Khilafah adalah isim syar’i (istilah syariah). Artinya, khilafah ini bukan istilah buatan manusia, karena istilah ini pertama kali digunakan dalam nash syariah dengan konotasi yang khas, berbeda dengan makna yang dikenal oleh orang Arab sebelumnya. Sebagaimana kata Shalat, Haji, Zakat, dan sebagainya. (Lihat, al-Amidi, al-Ihkam fi Ushul al-Ahkam, Juz 1/27-28)
Istilah khilafah dengan konotasi syara digunakan dalam hadits Nabi saw. Sebagaimana yang diriwayatkan Ahmad bin Hanbal.
Ada era kenabian diantara kalian, dengan izin Allah akan tetap ada, kemudian ia akan diangkat oleh Allah, jika Allah berkehendak untuk mengangkatnya. Setelah itu, akan ada era Khilafah yang mengikuti Manhaj Kenabian. (HR. Ahmad)
Kewajiban mengangkat khalifah merupakan bentuk kewajiban berdasarkan syariah, bukan berdasarkan akal semata. Sebagaimana yang telah termaktub dalam kitab Imam Muhammad ar-Ramli (w. 1004 H), yang berjudul Nihayat al-Muhtaj ila Syarh al-Minhaj, menyatakan.

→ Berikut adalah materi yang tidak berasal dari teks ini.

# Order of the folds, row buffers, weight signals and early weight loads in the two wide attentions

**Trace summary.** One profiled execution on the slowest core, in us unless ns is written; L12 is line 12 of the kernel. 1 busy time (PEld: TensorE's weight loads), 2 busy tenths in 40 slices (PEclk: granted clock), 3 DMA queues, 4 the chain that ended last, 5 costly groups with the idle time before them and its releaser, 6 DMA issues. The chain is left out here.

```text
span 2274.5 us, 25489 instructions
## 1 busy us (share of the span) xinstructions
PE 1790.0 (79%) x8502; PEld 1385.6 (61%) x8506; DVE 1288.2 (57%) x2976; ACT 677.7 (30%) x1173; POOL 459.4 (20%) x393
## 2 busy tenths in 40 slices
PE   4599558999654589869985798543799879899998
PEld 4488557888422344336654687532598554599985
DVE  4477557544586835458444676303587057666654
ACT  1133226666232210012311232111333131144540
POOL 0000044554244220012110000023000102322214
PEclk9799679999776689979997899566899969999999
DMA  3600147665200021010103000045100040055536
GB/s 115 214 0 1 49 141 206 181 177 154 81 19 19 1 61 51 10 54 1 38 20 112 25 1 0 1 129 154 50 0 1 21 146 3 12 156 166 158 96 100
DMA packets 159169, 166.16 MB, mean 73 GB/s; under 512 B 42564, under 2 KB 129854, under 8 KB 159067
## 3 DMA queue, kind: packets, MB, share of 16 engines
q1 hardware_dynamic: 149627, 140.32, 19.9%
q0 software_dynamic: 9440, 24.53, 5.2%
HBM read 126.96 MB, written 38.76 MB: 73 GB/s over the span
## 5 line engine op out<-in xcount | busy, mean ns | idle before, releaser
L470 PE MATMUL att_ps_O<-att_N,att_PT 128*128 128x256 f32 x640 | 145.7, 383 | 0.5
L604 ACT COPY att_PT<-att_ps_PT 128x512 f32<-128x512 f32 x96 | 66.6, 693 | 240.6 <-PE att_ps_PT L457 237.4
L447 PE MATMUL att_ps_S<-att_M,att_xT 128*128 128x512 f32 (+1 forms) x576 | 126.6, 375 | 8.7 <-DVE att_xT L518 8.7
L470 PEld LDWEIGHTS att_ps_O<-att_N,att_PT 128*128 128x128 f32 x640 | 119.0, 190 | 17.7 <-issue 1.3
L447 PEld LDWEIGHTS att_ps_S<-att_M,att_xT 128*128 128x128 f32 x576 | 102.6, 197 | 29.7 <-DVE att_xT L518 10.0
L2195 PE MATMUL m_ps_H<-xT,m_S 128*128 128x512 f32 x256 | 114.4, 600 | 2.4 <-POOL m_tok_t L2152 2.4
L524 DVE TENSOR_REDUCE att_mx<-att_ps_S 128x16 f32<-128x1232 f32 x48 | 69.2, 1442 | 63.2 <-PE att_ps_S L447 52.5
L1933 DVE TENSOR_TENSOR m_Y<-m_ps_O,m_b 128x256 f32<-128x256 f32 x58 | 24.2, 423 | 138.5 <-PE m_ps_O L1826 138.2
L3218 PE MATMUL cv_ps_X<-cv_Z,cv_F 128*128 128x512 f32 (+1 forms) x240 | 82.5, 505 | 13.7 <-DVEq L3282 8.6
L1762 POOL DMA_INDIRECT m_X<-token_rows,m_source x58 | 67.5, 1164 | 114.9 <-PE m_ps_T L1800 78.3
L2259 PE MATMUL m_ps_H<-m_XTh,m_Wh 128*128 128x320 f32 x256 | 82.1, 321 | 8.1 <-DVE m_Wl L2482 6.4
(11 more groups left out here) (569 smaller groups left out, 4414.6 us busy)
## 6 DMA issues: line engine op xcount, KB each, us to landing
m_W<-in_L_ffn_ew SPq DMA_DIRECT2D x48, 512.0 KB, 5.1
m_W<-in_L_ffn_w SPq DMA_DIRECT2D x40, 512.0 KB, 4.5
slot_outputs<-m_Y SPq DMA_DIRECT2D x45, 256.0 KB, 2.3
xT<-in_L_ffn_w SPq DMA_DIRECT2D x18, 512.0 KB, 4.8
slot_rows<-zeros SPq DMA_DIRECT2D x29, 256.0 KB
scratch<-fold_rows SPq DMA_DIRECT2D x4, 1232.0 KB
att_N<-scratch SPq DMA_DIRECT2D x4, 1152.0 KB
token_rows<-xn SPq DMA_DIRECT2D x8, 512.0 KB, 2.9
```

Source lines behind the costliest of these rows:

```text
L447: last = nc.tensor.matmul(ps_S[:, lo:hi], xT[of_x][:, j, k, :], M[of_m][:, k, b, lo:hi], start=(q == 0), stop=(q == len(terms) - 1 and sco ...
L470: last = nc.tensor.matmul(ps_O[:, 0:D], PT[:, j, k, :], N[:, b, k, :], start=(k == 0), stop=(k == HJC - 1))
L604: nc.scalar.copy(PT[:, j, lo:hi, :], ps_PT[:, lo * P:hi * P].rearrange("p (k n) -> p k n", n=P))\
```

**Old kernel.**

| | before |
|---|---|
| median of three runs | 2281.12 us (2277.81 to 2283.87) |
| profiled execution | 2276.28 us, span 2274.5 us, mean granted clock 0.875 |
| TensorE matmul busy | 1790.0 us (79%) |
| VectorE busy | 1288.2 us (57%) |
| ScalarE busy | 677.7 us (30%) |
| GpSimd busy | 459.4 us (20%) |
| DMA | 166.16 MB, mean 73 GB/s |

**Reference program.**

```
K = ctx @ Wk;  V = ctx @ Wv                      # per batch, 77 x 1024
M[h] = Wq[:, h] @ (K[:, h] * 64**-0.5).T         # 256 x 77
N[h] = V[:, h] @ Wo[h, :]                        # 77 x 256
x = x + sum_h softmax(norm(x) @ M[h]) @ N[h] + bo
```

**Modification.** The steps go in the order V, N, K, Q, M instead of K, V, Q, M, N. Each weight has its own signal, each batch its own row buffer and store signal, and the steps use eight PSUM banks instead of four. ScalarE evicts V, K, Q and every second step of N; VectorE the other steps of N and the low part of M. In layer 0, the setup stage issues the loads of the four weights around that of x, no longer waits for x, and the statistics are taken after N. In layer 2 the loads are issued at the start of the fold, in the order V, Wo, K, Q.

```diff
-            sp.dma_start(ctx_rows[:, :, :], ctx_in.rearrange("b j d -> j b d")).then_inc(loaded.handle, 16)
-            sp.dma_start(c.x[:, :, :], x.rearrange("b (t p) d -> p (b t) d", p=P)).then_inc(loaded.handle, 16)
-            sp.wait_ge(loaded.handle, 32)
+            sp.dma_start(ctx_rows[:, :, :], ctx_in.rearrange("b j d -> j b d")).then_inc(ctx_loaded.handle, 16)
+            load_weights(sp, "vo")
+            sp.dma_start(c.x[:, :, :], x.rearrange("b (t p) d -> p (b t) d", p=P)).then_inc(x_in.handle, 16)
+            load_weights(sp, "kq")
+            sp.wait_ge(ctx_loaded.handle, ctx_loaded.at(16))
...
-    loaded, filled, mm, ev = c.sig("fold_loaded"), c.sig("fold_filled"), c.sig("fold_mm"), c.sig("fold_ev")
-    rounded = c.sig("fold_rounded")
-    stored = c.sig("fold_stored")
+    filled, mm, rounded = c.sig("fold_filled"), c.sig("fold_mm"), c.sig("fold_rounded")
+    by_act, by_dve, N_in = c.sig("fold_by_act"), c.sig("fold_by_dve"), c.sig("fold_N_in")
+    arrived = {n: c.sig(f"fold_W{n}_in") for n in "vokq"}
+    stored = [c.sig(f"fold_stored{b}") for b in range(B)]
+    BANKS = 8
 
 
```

Khalifah itu adalah imam agung yang menduduki posisi sebagai pengganti kenabian dalam melindungi agama serta pengaturan urusan dunia.”Kemudian anggapan bahwa jihad merupakan ajaran tidak akan lagi diajarkan pada mata pelajaran Fikih sehingga harus dimasuk dalam mata pelajaran Sejarah Kebudayaan Islam (SKI) adalah kekeliruan yang nyata, sebab makna jihad sendiri dalam bahasa Arab merupakan bentuk mashdar dari kata jahada yujahidu jihadan wa mujahadatan. Asal katanya adalah jahada yajhadu jahdan/juhdan yang berarti kekuatan (al-thaqah) dan upaya jerih payah (al-masyaqqah). Secara bahasa jihad berarti mengerahkan segala kekuatan dan kemampuan untuk membela diri dan mengalahkan musuh.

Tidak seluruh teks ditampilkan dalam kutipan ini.